Dentro del catálogo de catástrofes estaba, en el número uno, mi favorito, el tsunami. Luego venía la rotura de una presa y, después, el diluvio universal. Soy consciente de que seguramente había visto las películas inadecuadas para un niño de mi edad. Terremoto, de 1974, con Charlton Heston y Ava Gardner, El coloso en llamas, del mismo año, con Steve McQueen y Paul Newman, y Krakatoa, al este de Java, de 1969, de Bernard Kowalski me marcaron por completo.
Pero también el hecho de hacer la comunión me trastocó un poco, pues me sabía de pe a pa la historia de Moisés, cuando abre el mar en dos y conduce a los esclavos hasta la tierra prometida, y sobre todo, la de Noé. Aunque solo las partes que me motivaban. Es decir, lo de la selección de las especies, no. Eso me aburría. Lo divertido llegaba cuando comenzaba a llover y todo el mundo se ahogaba excepto nuestro héroe y su familia. También recuerdo que me molestaba cuando llegaba la paloma blanca con la ramita de olivo en señal de que las aguas ya estaban bajas y había tierra firme. Me gustaba mucho más la incertidumbre y el suspense que proporcionaba la paloma negra, que la lanzaban al aire y no volvía nunca más.
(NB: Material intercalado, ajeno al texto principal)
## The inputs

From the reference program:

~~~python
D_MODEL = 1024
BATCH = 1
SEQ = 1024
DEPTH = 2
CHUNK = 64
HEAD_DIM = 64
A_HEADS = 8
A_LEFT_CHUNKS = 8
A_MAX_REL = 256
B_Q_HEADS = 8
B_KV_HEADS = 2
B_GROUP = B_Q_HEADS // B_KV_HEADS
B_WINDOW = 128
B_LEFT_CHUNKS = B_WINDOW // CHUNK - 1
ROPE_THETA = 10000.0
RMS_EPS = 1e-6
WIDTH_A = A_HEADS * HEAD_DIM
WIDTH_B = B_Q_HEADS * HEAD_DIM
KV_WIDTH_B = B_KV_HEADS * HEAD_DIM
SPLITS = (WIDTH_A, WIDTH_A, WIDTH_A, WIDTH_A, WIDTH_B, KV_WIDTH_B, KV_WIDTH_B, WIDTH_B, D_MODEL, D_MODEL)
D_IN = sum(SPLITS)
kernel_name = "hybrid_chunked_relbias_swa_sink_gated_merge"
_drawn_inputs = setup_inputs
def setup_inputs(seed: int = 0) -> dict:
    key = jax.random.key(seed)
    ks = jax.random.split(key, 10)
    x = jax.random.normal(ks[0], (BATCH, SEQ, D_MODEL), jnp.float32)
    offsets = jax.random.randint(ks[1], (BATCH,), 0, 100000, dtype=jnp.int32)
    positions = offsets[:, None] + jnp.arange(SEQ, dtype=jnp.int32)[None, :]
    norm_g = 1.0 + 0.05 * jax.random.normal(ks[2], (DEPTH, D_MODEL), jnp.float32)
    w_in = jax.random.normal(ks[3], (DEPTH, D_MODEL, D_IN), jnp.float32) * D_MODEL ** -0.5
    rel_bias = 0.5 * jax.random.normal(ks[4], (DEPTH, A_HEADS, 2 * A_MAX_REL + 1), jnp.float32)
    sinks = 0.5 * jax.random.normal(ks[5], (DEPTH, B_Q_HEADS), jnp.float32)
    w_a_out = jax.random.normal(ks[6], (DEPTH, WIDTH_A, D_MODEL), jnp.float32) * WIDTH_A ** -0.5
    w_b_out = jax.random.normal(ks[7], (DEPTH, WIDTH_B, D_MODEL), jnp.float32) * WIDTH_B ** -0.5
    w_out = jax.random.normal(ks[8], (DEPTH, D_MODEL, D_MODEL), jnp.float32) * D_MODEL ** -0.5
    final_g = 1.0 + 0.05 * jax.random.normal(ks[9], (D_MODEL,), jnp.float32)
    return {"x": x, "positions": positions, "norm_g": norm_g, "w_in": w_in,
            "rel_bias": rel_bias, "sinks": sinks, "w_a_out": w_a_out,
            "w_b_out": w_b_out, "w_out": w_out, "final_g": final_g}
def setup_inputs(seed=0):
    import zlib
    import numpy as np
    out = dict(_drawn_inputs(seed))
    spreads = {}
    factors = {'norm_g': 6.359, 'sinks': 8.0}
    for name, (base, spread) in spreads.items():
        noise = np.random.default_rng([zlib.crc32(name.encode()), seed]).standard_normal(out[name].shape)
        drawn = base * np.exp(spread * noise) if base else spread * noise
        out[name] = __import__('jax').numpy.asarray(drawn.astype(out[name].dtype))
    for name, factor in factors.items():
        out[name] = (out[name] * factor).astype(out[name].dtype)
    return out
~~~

No sé si dejaré ver a mi hijo esas películas siendo tan pequeño como yo lo era. Pero no creo que ello me haya dejado una tara más profunda que la que pueda tener cualquier persona. Tampoco sabría decir qué buscaba mi cerebro al montarme esos juegos de catástrofes. Tal vez, sentirme protegido o valeroso. No lo sé.
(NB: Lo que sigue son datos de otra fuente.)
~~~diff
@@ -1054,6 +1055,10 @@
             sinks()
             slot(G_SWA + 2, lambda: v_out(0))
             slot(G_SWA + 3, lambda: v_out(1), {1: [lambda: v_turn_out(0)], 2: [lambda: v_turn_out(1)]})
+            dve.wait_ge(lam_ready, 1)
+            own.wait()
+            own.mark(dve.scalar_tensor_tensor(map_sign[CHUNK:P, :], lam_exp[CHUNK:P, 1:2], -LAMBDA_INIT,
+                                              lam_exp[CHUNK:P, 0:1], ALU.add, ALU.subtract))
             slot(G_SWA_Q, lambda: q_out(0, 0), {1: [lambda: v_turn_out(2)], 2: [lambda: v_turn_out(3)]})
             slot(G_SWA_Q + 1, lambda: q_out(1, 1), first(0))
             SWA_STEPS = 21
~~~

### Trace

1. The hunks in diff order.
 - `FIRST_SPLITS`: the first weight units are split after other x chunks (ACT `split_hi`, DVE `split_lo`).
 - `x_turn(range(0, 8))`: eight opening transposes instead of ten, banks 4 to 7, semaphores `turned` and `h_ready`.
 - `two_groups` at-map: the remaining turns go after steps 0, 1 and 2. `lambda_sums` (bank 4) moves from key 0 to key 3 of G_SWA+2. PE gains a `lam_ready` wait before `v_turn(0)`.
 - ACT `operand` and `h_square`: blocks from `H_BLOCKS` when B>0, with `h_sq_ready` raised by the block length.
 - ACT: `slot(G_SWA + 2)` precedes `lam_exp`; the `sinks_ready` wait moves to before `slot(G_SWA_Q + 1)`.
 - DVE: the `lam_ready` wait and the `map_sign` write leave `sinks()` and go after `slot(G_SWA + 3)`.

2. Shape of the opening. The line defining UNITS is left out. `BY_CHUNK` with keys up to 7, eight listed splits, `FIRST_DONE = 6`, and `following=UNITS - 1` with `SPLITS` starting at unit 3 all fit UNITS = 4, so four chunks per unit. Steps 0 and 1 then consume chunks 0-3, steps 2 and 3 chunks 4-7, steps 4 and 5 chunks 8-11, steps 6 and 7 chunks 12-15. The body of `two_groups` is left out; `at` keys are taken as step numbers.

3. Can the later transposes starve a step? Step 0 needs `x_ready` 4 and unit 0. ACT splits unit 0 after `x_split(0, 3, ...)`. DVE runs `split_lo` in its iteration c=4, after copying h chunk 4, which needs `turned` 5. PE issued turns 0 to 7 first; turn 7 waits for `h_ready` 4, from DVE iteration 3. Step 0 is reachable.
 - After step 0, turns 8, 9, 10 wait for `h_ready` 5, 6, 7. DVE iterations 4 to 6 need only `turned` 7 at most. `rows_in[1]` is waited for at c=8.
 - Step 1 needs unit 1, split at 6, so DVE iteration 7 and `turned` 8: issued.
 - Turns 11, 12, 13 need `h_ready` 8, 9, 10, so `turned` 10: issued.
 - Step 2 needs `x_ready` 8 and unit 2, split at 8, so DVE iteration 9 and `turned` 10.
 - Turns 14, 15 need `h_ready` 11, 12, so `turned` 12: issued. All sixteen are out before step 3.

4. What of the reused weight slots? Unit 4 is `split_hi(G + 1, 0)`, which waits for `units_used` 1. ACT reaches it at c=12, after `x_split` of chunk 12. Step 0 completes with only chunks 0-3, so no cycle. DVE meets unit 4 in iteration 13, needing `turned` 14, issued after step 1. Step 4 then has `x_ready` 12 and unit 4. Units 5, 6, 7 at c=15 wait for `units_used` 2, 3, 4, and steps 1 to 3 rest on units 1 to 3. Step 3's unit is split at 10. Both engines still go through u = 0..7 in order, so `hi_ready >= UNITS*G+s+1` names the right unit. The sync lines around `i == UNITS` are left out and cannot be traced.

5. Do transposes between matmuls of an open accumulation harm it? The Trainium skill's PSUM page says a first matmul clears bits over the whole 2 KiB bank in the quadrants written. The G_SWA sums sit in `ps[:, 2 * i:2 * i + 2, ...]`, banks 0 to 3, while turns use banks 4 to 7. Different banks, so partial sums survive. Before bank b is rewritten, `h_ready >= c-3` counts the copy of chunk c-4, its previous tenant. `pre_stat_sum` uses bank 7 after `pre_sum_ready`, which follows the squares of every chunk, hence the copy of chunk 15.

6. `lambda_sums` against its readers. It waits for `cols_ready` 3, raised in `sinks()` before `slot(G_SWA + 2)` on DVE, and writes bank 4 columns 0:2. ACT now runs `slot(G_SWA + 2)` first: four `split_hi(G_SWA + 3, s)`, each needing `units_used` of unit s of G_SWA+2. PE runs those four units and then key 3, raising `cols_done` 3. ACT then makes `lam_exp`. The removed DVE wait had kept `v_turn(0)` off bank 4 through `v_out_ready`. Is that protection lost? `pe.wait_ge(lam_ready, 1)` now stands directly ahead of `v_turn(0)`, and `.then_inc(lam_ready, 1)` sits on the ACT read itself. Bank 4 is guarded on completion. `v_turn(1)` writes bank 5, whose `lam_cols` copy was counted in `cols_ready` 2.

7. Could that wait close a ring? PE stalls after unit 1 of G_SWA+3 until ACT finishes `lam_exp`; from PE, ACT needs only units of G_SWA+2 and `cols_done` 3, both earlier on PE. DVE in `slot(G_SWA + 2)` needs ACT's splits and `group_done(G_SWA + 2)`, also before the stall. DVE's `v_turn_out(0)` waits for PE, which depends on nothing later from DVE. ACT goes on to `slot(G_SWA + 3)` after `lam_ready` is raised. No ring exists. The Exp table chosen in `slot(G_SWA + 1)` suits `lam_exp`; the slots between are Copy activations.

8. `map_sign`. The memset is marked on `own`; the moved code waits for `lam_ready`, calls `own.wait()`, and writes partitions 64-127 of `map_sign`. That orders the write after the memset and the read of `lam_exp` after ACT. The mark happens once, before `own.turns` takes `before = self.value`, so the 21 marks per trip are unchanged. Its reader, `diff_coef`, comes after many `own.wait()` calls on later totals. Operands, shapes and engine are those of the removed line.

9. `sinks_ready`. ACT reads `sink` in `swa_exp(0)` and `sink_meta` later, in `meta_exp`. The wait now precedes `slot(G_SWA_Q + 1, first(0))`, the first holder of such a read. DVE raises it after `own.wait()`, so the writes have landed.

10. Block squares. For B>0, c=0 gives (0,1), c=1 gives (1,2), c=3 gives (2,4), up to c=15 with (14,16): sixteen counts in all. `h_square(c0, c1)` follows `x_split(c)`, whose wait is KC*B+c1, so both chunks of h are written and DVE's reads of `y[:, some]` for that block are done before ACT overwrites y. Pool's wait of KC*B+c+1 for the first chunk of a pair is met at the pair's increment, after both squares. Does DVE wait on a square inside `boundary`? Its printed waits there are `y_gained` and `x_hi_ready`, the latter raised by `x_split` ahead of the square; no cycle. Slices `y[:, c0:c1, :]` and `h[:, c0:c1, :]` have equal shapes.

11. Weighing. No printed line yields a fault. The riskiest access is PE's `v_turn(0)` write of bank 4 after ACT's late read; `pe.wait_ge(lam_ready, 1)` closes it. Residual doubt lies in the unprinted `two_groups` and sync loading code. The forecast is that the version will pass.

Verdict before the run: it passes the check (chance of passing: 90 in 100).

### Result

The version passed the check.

Lo que me alucina es que esas obsesiones no son solo mías. La fascinación por el fin del mundo parece ser un rasgo distintivo de nuestro fin de época. De hecho, ya he mencionado alguna vez esa especie de aforismo del filósofo esloveno Slavoi Zizek: nos es más fácil imaginar el fin del mundo que el fin del capitalismo, que ilustra cómo los mecanismos de la ideología del sistema nos hacen sentir como naturales cuestiones que no lo son, que fueron inventadas un día y, por tanto, morirán igual que nacieron. Pero no somos capaces de ver ese final. Nos cuesta lo imposible aventurar un mundo diferente. Y como eso requiere mucho esfuerzo, preferimos quedarnos entonces en lo cómodo, pensando en la catástrofe.
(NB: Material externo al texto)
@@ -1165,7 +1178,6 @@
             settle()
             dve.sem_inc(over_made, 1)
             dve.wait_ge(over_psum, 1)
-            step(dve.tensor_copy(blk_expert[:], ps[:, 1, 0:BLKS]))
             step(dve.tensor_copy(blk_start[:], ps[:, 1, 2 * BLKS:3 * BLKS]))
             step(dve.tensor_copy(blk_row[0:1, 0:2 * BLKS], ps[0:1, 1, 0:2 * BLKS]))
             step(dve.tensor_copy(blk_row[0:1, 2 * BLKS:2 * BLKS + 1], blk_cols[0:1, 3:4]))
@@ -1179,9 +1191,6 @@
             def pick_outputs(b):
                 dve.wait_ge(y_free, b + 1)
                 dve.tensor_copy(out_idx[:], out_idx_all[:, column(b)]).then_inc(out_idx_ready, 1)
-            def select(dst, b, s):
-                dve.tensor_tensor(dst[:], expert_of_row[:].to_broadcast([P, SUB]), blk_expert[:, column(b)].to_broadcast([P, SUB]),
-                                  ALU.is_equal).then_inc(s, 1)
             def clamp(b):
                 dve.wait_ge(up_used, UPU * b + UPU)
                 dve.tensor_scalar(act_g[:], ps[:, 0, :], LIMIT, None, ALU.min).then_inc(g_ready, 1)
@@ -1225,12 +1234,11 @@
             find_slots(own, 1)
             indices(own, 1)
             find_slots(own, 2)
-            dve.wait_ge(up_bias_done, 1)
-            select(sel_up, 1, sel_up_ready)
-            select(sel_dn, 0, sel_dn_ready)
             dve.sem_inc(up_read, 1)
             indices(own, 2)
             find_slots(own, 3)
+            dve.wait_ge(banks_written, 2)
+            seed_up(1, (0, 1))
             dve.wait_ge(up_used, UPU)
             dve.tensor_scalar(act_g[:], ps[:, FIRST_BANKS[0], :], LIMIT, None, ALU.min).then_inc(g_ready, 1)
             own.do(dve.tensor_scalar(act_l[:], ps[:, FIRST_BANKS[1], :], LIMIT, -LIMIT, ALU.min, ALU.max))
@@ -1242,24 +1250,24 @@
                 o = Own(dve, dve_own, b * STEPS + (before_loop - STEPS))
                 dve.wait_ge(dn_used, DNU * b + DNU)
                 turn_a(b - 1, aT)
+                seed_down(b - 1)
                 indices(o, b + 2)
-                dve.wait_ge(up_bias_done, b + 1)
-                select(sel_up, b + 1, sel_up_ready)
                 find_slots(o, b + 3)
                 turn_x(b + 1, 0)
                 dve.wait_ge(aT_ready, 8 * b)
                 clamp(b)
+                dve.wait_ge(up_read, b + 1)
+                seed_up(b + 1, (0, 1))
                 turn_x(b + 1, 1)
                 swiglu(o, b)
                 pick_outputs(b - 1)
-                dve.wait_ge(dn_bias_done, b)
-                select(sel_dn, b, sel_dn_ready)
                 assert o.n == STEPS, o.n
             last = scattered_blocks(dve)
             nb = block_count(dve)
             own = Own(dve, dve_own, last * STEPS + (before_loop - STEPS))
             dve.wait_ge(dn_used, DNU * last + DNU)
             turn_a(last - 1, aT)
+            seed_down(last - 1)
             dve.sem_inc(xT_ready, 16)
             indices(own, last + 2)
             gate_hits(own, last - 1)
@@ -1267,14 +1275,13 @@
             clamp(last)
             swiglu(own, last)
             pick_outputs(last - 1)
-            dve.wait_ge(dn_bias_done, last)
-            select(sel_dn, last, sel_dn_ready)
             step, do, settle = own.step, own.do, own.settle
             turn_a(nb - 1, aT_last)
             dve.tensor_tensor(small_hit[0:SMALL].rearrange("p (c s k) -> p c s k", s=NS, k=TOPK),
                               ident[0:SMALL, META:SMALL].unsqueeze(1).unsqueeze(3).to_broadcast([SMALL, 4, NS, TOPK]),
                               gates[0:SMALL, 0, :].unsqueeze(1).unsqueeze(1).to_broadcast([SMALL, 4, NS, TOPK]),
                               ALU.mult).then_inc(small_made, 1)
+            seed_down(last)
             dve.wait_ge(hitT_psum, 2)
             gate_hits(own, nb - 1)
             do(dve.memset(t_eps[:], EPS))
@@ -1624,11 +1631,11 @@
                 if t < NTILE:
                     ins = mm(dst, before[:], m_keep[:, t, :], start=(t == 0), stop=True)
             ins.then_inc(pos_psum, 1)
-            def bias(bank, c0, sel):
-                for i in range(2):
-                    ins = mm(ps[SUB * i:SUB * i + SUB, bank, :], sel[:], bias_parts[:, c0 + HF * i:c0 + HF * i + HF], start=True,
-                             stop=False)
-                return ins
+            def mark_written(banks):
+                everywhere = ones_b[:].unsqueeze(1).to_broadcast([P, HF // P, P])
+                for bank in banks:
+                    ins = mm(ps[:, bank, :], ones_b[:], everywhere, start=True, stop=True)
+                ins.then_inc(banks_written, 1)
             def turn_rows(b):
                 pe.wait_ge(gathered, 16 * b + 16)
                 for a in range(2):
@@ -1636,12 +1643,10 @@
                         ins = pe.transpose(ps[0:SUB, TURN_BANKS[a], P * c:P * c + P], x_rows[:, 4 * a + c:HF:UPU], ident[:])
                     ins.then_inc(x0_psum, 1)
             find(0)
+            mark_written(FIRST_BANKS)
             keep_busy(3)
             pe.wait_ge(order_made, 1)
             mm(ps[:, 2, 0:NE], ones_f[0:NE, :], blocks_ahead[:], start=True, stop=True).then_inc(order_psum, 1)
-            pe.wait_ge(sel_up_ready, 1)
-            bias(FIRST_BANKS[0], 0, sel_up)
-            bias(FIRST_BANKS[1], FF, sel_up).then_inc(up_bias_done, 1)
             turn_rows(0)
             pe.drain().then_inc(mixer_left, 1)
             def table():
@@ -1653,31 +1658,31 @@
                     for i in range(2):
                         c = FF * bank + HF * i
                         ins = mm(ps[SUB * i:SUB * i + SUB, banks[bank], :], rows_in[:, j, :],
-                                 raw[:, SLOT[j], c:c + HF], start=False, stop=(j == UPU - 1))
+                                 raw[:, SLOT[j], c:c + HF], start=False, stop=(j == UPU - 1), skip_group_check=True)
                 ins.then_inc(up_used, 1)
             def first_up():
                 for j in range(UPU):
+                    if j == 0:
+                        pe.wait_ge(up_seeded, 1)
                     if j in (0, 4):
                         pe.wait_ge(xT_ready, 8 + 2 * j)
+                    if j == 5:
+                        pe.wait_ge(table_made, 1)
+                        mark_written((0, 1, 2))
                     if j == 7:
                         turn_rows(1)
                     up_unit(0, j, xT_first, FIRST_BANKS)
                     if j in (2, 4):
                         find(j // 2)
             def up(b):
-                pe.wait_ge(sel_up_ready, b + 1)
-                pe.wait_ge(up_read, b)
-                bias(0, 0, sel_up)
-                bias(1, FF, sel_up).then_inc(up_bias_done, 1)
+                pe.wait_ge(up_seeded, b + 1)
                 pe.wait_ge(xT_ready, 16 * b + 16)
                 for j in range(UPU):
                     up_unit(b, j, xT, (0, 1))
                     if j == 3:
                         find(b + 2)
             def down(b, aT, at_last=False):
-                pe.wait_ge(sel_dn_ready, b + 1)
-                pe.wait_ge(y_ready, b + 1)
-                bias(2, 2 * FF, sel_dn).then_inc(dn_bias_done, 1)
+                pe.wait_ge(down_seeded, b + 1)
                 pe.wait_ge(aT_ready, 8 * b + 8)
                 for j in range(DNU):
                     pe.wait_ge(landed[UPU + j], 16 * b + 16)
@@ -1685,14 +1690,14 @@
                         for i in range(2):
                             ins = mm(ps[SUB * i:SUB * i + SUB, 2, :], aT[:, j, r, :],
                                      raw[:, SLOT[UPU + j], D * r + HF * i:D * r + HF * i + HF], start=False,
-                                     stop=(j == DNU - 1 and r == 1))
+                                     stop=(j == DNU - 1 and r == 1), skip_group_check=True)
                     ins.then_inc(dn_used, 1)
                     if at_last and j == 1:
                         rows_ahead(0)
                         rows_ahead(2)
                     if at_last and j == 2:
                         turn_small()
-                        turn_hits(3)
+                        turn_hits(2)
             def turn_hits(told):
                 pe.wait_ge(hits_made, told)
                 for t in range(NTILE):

Al principio del virus nos regocijamos. Nos hacía hasta cierto punto gracia. Fue como si estuviéramos por fin viviendo dentro de una de esas pelis. Puesto que no teníamos los esquemas adecuados para ver un mundo nuevo después de todo esto, nos quedamos en lo fácil. Nos llamamos entre risas para contarnos cómo estaba el súper de vacío. Nos enviamos fotos con los estantes sin papel higiénico. Adecuamos la realidad a nuestras fantasías más ocultas. Pero luego ya no.
Y me pregunto si no será algo infantil todo esto. Nosotros, que lo tenemos todo, pensando en el fin del mundo, incapaces de imaginar una salida que no sea volver a lo malo conocido, en lugar de soñar con lo bueno por conocer. Creo que vamos a tener que aplicar ingentes cantidades de inteligencia individual y colectiva, de las mejores y más justas fantasías nuestras, para inventarnos una nueva tierra firme, una vez las aguas hayan desaparecido, un lugar donde podamos reescribir el final de la película y donde, por una vez, no se salven solamente el héroe guapo y la chica impresionante.